== Input data ==

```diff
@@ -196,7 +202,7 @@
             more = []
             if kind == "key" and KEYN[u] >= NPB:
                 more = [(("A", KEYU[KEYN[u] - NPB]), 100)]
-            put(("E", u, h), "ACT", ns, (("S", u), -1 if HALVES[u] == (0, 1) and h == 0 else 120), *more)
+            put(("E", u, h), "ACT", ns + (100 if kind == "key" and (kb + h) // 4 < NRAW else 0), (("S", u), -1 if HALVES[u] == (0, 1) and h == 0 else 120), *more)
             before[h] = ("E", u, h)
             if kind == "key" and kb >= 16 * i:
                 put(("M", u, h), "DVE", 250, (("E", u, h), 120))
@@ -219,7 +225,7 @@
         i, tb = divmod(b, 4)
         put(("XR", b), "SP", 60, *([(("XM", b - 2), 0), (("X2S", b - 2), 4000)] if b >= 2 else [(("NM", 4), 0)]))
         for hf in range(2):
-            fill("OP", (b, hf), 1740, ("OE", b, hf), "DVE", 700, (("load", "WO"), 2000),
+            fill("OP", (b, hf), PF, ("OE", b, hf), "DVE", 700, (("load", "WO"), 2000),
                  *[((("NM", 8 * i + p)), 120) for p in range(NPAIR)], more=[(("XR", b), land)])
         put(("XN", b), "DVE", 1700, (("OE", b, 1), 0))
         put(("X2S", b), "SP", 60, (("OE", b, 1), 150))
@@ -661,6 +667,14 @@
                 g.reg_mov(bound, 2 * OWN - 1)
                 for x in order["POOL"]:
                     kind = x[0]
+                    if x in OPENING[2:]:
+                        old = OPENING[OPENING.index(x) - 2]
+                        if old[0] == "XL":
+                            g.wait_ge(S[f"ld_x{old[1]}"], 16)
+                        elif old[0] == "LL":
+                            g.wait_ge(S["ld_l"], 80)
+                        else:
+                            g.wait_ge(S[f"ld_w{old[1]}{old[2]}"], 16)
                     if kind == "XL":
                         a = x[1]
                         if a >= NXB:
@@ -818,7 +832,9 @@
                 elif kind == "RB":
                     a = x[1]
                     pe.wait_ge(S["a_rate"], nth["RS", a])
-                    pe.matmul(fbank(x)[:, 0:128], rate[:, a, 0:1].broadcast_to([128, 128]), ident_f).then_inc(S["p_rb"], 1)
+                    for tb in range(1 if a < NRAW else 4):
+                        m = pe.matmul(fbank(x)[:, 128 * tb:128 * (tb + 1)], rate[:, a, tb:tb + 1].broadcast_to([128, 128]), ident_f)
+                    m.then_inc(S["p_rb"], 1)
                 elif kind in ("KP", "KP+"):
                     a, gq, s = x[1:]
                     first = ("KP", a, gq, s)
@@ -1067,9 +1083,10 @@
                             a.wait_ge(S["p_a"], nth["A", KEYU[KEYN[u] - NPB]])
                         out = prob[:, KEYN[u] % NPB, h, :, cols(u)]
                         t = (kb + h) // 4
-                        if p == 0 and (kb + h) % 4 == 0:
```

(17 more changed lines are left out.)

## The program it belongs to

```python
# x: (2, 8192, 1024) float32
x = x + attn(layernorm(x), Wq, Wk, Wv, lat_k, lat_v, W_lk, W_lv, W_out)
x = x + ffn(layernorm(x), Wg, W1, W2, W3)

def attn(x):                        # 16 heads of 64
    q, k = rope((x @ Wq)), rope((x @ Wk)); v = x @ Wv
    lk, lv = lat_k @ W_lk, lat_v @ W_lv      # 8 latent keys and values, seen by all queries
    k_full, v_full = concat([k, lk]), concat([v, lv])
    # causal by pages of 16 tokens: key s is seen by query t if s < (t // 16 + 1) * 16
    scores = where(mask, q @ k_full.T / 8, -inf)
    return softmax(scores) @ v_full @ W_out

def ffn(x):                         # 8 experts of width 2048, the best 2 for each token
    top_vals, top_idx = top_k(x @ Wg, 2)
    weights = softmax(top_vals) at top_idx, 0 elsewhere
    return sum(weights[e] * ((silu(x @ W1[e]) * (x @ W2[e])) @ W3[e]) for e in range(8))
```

===
== Input data ==

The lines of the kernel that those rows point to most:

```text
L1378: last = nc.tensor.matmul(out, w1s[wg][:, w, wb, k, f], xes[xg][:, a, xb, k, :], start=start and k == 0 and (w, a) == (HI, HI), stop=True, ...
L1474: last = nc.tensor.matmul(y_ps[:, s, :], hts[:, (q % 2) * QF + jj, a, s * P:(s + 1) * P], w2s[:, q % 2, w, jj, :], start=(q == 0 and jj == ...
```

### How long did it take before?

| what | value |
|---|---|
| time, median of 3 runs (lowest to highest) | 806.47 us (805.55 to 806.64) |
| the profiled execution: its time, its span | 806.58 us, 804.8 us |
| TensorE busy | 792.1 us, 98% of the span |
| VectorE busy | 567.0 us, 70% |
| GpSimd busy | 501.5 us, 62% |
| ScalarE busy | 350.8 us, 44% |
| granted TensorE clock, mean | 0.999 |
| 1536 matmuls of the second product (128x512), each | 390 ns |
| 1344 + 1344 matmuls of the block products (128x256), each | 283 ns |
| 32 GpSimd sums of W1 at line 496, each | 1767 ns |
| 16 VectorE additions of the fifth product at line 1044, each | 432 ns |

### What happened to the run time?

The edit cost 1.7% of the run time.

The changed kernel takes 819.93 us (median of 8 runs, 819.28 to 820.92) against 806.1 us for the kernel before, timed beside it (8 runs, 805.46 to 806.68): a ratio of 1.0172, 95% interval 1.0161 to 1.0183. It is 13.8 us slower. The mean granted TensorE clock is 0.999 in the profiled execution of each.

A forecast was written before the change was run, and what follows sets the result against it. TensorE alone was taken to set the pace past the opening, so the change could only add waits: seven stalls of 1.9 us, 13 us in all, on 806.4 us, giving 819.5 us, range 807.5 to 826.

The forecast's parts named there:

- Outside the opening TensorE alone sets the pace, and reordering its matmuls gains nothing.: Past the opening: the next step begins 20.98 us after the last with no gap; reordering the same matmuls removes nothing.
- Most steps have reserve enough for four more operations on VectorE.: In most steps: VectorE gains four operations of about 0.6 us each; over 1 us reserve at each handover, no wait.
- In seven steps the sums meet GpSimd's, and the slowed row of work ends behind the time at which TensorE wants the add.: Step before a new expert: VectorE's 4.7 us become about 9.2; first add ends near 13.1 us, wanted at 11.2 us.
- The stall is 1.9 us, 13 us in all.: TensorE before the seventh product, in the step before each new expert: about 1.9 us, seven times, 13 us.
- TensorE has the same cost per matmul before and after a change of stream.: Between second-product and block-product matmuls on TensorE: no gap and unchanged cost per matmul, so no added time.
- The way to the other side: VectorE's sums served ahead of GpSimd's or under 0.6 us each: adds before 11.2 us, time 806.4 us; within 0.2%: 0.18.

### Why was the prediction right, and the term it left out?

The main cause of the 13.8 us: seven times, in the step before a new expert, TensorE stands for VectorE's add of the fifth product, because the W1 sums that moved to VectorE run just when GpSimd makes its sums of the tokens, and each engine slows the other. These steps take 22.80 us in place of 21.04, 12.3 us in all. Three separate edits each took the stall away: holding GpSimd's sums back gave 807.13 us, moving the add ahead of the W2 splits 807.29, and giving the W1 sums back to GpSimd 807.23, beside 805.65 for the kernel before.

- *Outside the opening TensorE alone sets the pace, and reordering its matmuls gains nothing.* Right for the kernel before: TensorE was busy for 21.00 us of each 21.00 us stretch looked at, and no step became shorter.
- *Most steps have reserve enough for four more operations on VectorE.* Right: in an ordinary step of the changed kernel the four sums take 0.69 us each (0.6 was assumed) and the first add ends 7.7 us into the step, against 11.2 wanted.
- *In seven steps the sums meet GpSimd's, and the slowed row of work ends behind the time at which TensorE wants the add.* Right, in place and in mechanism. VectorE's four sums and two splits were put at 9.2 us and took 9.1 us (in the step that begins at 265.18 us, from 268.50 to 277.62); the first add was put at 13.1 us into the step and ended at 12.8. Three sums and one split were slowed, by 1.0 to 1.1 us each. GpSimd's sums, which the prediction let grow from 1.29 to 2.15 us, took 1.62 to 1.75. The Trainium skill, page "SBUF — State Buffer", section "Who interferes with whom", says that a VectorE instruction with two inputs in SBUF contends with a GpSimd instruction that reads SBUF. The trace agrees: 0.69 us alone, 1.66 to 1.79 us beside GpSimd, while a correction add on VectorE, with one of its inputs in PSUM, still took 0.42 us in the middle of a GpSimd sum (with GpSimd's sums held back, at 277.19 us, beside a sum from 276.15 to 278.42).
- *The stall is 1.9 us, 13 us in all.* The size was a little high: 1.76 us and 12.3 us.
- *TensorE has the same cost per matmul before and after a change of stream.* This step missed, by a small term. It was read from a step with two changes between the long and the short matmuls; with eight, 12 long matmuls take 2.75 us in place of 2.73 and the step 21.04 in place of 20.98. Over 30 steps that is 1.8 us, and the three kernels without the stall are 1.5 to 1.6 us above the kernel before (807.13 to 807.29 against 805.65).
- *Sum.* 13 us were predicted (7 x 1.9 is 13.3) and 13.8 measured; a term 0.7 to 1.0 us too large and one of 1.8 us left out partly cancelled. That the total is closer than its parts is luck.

===

What this task involves
In the records above, find the lines containing "busy" and copy them.

Answer to this exercise
| TensorE busy | 792.1 us, 98% of the span |
| VectorE busy | 567.0 us, 70% |
| GpSimd busy | 501.5 us, 62% |
| ScalarE busy | 350.8 us, 44% |
- *Outside the opening TensorE alone sets the pace, and reordering its matmuls gains nothing.* Right for the kernel before: TensorE was busy for 21.00 us of each 21.00 us stretch looked at, and no step became shorter.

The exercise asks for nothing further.